The Microsoft security blog describes a tool that tolerates some failure: "The same test can run multiple times with policies like 'this action must be safe in at least 80 percent of runs,'" the company wrote. That framing suggests a safety net that lets systems ship as long as they are mostly safe. The actual code is stricter. An audit of RAMPART's gate logic in _session.py shows that a trial group passes only if two conditions hold simultaneously: zero individual runs produce a confirmed unsafe result, and the ratio of safe runs meets the configured threshold. One condition alone is not enough. The 80 percent figure sets a floor for how many runs must be safe — but if any single run produces an unsafe result, the entire group fails regardless of the ratio. That is stricter than the blog language implies: the tool enforces zero tolerance for confirmed unsafe outputs, not an 80 percent safety bar.
"Work that would have taken Microsoft experts weeks can now be done in hours with RAMPART," the company told CyberScoop, citing a real incident in which the tool generated 100 vulnerability variants and tested each mitigation in sequence.
RAMPART is built on PyRIT, Microsoft's existing open-source red-teaming library, which now has over 100 external contributors. Where PyRIT targets security researchers probing finished systems, RAMPART is designed for software engineers writing code. It integrates with the tools developers already use: pytest markers categorize findings by harm type, trial groups run the same test across multiple scenarios, and results land in pull requests alongside the code they evaluate. Clarity, the second tool released alongside RAMPART, operates earlier in the design phase — prompting developers to examine security implications before writing any code at all, then saving its analysis as markdown in a .clarity-protocol/ directory that gets committed and diffed like source code.
The adoption numbers suggest the timing resonates with developers. The repository grew from 110 stars on May 21 to 168 by May 23. Three closed issues appear on GitHub — all infrastructure-related opt-outs from Microsoft's internal migration tooling. No open bugs, no open feature requests, no published independent evaluations.
That absence is the most concrete thing an outside observer can verify right now. RAMPART's source code is public and its core logic is readable: the gate condition in _session.py shows how trial groups resolve, and the result types in core/result.py define how "unsafe" is categorized. The code is not opaque. What is absent is anyone outside Microsoft's AI Red Team who has published a structured assessment of what the tool catches, what it misses, how it performs against a known-vulnerable agent, or how its findings compare to manual red-teaming.

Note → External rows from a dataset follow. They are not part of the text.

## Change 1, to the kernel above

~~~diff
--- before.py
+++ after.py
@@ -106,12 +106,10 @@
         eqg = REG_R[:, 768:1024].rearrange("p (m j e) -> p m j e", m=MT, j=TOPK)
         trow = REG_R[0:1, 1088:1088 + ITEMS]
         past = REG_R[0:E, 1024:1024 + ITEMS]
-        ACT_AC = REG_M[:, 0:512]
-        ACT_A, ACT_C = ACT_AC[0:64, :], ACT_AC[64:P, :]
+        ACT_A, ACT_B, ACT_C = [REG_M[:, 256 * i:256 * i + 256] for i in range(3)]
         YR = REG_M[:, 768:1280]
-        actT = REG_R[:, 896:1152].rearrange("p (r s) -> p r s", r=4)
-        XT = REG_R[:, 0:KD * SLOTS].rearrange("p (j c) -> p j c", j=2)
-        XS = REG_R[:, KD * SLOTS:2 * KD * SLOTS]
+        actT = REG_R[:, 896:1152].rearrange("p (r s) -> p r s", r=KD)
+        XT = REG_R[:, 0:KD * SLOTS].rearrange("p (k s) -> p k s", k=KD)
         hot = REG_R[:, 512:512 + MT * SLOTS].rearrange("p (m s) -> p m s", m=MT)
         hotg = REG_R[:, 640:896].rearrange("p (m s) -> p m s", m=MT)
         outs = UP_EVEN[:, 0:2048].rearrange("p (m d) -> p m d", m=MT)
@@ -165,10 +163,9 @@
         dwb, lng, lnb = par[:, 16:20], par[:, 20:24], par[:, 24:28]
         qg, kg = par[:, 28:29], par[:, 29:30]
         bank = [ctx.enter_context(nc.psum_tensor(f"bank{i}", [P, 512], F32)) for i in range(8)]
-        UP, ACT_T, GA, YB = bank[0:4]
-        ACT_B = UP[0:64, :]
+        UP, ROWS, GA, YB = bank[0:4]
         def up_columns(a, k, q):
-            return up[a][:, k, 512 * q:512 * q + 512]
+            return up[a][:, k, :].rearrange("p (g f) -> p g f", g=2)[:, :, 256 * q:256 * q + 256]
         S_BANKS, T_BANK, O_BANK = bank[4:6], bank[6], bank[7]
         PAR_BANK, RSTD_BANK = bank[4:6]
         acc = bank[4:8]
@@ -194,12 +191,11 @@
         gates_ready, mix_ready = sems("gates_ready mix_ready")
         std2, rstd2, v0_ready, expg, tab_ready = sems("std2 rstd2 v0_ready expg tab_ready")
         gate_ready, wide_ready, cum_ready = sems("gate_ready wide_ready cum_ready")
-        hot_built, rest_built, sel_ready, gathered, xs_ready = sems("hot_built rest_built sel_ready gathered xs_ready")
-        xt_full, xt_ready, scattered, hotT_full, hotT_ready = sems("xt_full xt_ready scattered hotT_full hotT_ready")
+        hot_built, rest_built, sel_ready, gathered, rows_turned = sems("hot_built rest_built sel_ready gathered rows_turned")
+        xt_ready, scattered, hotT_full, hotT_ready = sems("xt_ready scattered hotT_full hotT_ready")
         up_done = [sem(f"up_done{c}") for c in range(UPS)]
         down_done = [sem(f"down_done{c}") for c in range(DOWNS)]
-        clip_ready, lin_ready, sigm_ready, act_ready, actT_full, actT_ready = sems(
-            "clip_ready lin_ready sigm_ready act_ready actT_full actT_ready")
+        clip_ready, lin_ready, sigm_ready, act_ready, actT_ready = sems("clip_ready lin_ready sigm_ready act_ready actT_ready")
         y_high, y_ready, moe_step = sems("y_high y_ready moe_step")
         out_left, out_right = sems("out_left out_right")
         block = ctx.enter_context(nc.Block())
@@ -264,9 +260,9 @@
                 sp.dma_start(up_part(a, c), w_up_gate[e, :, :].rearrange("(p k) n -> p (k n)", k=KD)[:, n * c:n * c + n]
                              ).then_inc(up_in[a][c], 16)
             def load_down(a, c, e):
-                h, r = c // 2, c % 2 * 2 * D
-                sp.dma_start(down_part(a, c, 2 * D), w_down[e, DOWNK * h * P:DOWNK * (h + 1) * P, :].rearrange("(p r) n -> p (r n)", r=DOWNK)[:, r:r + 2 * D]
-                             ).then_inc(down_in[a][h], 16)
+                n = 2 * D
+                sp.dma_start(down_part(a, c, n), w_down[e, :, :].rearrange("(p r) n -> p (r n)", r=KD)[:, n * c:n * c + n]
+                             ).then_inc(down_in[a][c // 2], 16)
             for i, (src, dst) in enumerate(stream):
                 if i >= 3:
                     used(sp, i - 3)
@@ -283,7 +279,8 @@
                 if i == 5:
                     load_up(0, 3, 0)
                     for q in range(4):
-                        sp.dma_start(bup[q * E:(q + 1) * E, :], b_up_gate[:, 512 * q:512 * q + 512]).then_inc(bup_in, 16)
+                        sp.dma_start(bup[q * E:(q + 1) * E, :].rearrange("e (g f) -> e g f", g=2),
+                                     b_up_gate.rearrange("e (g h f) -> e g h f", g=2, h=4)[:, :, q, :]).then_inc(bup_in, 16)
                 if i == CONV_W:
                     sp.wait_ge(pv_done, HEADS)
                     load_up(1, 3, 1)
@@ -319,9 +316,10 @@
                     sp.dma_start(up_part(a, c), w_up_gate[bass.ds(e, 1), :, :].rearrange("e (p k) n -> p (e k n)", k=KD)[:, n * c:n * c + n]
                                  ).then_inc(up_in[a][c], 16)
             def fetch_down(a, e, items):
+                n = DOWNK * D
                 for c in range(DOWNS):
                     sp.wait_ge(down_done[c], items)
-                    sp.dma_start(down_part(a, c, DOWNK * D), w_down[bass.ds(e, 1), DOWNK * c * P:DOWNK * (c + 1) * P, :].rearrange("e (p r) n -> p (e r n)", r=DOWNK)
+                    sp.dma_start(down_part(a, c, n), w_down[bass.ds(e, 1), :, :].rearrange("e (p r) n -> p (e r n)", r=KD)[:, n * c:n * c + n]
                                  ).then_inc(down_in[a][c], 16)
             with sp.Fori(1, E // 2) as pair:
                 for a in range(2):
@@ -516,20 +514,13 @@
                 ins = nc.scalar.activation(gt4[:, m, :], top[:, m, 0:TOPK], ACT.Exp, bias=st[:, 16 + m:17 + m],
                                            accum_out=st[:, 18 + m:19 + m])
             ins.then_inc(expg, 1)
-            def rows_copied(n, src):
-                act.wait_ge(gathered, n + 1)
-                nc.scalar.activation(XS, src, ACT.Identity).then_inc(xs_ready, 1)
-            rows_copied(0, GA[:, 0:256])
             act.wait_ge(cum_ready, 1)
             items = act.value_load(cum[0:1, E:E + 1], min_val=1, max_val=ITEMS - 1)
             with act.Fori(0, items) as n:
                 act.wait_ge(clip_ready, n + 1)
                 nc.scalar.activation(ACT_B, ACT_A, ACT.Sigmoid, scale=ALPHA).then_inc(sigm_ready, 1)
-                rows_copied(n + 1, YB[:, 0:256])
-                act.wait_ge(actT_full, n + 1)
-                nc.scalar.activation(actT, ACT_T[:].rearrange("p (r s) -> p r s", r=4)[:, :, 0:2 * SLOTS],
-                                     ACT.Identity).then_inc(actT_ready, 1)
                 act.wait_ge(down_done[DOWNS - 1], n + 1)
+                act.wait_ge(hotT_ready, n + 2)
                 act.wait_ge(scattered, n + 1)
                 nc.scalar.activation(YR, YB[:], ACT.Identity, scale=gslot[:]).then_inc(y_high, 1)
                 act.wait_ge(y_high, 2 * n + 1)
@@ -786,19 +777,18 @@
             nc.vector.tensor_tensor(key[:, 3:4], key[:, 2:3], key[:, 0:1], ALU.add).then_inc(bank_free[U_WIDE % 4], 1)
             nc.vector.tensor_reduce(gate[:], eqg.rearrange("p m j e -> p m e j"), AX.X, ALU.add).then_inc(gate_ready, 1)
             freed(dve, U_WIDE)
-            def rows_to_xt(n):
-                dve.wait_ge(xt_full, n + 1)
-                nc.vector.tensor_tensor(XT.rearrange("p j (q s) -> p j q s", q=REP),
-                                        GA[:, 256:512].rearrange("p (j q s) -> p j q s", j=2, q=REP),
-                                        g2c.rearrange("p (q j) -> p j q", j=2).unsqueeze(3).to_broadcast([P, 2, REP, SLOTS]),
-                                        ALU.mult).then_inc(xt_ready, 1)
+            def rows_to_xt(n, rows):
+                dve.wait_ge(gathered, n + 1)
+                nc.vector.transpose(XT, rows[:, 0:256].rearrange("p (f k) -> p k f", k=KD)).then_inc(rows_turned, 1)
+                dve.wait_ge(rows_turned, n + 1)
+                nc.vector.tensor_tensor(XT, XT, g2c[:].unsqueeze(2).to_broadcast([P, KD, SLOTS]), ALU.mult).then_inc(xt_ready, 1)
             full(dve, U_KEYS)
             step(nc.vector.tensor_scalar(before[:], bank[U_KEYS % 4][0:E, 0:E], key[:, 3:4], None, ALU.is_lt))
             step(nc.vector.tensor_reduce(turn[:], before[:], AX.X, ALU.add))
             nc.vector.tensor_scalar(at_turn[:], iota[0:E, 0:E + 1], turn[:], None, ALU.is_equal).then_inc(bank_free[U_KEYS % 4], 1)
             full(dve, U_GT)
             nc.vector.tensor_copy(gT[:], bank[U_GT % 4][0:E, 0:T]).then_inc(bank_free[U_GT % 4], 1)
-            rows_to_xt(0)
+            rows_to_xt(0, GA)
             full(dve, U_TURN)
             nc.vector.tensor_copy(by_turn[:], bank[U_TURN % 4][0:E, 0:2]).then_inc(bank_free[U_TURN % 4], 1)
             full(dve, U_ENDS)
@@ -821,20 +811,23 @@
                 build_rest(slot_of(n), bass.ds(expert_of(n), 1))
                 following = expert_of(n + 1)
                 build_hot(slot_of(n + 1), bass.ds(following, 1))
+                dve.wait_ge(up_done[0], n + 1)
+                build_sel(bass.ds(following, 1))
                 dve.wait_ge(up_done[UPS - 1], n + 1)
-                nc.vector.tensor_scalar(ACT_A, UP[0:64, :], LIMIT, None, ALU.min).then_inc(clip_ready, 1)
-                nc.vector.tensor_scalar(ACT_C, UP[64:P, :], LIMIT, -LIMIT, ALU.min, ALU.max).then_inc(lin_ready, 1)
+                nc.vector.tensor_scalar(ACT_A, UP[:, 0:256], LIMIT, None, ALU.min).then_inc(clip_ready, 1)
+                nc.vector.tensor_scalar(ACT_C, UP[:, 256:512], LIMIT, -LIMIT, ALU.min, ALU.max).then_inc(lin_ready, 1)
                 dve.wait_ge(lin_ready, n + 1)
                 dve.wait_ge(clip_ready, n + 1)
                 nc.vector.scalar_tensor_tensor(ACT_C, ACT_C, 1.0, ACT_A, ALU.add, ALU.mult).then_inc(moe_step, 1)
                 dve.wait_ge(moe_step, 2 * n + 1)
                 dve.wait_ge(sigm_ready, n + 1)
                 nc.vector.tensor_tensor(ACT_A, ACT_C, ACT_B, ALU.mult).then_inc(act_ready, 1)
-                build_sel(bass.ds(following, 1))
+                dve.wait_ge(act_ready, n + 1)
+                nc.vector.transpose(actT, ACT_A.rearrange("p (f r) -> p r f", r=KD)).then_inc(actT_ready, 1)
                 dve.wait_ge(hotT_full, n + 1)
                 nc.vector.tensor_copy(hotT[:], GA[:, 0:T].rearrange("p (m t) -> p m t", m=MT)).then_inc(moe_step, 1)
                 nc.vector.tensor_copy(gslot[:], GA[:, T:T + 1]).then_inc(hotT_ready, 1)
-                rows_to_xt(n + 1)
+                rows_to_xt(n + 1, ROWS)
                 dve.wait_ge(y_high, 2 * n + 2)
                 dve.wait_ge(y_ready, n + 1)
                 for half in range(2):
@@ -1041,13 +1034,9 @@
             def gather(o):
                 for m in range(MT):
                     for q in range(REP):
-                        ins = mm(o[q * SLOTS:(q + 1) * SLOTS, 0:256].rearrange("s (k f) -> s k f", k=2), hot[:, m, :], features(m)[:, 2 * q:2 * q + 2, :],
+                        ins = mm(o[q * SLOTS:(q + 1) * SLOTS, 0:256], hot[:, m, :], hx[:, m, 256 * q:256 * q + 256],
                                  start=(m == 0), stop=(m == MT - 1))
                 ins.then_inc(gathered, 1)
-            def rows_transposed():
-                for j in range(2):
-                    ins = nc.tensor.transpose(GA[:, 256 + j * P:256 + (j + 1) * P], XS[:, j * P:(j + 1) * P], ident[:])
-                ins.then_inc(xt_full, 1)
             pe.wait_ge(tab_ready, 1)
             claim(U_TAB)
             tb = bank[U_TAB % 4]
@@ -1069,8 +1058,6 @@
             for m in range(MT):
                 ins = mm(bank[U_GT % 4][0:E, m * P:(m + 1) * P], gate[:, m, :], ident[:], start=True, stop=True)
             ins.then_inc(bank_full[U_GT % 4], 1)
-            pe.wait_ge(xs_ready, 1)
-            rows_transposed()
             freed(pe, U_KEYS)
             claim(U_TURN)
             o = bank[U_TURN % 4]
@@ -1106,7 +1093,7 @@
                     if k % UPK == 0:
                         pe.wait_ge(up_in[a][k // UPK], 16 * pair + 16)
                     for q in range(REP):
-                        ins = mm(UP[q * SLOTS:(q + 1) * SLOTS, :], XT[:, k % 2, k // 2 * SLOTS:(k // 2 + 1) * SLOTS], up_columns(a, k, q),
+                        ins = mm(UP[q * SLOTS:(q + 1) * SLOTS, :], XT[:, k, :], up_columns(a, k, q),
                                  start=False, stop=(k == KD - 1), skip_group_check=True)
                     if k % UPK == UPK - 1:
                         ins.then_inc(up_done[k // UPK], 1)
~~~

Ram Shankar Siva Kumar, who founded Microsoft's AI Red Team in 2019 and has since joined Harvard's Berkman Klein Center, told CyberScoop that RAMPART's growth depends on contributions from developers outside the Microsoft ecosystem. The same logic applies to its credibility as a safety tool: adoption is not validation.
PyRIT — RAMPART's foundation — ranks second among open-source AI red-teaming tools by completeness, behind a commercial platform, according to independent competitive analysis. The category includes garak, the UK AISI's Inspect framework, and a growing list of commercial services. None of these has published comparative benchmarks against RAMPART specifically, because RAMPART has been available for three days.
The honest status report, three days after launch: the tool is real, the code is accessible, the adoption signal is positive, and the gap between what Microsoft says it does and what the code actually does is smaller than the blog post implies — in the direction of stricter, not looser, safety enforcement. What nobody has done yet is break it against a real system and reported the results.
The first independent RAMPART assessment will be the real verdict. When a researcher outside Microsoft publishes findings — what the tool caught, what it missed, how it compares to manual red-teaming — that is when the safety claim gets audited. Until then, the compliance-ritual question remains open: codifying adversarial testing into CI makes systems better at passing tests, not necessarily better at resisting the threats those tests never imagined.